Infected Blood Scandal Plan

After decades of fighting for justice, the victims of the Infected Blood Scandal and their families are finally going to receive some compensation for the hardship they have faced. No amount of compensation will ever be enough to bring back those loved ones who have been lost or give health back to those given a serious disease through medical negligence. However, I welcome the Government finally taking action after so long.
Below is a copy of the letter outlining the Government’s plan which I received from John Glen, Minister for the Cabinet Office, who is responsible for the payment of compensation on behalf of the Government.

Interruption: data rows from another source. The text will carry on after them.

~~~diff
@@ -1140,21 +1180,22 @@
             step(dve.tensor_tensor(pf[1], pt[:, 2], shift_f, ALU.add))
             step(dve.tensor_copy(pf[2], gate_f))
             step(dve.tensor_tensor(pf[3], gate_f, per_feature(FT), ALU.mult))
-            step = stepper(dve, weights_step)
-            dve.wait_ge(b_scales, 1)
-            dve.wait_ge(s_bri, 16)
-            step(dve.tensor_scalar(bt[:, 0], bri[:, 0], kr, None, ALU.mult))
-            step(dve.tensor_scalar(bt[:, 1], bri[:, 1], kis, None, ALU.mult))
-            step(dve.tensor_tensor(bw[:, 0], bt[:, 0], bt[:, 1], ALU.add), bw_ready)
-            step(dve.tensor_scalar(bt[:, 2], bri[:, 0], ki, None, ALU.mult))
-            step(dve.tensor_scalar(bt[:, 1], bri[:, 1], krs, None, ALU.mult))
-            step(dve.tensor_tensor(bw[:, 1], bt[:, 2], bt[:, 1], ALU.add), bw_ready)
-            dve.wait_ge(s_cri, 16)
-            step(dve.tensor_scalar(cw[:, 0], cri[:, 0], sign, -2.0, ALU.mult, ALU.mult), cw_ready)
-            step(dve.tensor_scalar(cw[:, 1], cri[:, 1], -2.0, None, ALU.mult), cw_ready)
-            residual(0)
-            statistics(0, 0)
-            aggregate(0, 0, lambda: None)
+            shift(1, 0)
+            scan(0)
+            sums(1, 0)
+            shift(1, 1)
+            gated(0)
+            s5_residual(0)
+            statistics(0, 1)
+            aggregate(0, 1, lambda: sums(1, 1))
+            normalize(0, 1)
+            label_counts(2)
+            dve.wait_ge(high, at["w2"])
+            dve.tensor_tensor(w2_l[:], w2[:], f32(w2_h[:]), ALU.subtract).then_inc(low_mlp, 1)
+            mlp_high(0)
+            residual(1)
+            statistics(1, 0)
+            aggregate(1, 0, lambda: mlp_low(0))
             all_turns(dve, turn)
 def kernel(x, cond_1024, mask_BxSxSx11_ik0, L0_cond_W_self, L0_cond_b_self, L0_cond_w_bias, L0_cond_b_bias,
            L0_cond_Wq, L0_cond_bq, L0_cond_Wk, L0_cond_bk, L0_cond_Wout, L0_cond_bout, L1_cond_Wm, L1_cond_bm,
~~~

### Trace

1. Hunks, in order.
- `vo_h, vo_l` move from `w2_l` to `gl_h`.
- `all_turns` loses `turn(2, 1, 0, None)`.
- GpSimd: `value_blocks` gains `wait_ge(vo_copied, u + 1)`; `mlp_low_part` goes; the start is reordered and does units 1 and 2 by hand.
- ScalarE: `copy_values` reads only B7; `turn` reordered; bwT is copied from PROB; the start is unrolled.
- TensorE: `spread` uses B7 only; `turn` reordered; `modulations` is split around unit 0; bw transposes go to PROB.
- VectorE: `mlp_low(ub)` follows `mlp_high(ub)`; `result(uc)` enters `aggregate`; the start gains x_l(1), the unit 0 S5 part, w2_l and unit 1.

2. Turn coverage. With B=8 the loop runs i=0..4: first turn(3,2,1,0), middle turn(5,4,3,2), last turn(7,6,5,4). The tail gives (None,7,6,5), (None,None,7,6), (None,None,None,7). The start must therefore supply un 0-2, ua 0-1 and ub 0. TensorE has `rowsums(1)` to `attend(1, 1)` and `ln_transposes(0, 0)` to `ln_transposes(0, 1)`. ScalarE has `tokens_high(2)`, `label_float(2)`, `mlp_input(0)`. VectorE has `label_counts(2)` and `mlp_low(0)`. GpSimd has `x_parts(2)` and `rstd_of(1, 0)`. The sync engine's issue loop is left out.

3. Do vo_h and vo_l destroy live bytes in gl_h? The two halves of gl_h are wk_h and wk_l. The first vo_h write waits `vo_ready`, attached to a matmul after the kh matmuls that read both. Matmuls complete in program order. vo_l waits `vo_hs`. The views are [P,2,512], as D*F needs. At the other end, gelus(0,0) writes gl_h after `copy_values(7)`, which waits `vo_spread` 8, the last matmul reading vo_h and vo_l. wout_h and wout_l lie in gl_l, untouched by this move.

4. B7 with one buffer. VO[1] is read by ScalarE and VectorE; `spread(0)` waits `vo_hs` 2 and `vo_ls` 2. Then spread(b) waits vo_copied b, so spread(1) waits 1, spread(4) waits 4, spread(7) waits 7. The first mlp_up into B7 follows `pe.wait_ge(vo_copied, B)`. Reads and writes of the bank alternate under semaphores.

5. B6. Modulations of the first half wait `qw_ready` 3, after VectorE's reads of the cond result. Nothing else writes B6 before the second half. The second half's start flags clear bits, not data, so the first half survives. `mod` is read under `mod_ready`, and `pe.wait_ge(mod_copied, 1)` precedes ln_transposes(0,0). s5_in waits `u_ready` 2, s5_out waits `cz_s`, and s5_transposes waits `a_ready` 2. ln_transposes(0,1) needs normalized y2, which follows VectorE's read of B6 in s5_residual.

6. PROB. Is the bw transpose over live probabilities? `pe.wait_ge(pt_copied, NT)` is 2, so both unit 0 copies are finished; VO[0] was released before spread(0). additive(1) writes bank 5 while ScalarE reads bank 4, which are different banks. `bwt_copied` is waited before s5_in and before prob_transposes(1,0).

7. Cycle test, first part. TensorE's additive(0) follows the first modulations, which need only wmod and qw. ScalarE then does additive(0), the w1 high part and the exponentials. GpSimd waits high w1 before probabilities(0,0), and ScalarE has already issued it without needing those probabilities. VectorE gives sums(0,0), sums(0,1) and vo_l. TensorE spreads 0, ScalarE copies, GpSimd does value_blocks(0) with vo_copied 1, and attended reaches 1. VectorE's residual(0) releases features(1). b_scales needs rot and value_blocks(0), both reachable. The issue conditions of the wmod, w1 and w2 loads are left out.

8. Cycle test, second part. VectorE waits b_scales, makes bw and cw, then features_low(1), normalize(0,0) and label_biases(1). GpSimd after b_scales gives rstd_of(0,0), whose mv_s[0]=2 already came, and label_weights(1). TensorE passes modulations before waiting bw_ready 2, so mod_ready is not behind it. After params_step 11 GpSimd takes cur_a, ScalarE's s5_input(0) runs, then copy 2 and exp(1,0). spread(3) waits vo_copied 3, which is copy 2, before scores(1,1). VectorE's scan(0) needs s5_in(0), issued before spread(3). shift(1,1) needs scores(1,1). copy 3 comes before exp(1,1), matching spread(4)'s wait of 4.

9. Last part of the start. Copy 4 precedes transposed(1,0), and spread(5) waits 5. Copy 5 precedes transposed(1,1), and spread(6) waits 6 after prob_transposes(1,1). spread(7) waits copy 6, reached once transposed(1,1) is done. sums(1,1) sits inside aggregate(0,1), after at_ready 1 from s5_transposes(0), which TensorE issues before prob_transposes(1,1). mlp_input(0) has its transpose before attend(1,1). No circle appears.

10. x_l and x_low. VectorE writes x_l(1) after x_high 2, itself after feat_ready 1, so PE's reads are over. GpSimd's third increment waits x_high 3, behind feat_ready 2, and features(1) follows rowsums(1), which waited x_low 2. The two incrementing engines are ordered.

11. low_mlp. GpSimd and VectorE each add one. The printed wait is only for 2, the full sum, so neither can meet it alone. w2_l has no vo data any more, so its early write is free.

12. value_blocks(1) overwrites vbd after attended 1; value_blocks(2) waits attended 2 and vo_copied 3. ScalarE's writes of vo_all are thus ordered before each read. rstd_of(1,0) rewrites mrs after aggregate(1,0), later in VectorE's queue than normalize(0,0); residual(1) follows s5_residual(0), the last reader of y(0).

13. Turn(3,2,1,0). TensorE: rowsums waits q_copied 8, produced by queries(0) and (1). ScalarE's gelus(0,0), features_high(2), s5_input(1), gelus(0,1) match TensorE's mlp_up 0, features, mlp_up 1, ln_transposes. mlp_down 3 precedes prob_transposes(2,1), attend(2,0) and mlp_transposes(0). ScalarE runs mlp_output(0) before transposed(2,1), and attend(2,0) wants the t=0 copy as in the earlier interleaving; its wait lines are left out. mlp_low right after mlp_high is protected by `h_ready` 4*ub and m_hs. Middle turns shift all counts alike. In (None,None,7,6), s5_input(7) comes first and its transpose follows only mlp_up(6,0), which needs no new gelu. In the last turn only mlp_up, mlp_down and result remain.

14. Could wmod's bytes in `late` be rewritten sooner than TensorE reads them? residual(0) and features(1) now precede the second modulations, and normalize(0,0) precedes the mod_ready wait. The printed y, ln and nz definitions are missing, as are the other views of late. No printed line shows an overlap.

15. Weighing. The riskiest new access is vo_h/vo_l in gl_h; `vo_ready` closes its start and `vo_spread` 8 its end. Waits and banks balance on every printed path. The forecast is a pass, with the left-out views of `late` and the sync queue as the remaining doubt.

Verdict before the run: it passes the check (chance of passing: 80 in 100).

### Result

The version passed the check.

On Monday 20 May, the Infected Blood Inquiry (‘the Inquiry’) published its final report.
The report sets out the devastating consequences of the use of infected blood and
blood products, and I hope it can go some way to bringing recognition to those people
who have been infected and affected and have fought for justice for so long. As the
Prime Minister said on Monday, “This is an apology from the state to every single
person impacted by this scandal. It did not have to be this way. It should never have
been this way.”

Today, I announced the Government’s proposals for the Infected Blood Compensation
Scheme. No amount of money will erase the suffering endured by every person whose
life has been impacted by the infected blood scandal. However, I hope the
compensation we have announced today is a step towards providing recognition for the
dreadful impacts these circumstances had on peoples’ lives. The scheme will be
delivered by an arm’s-length body, the Infected Blood Compensation Authority, which is
being legislated for through the Victims and Prisoners Bill and currently at Report stage
in the Other Place.


As recommended by the Inquiry, the Infected Blood Compensation Scheme must have
regard to the principles of: “speed of provision, simplicity of process, accessibility,
involvement, proactive support, fairness and efficiency.” Above all, the scheme must
treat people with respect, dignity and compassion. These are basic rights which too
often people impacted by this appalling scandal have been denied.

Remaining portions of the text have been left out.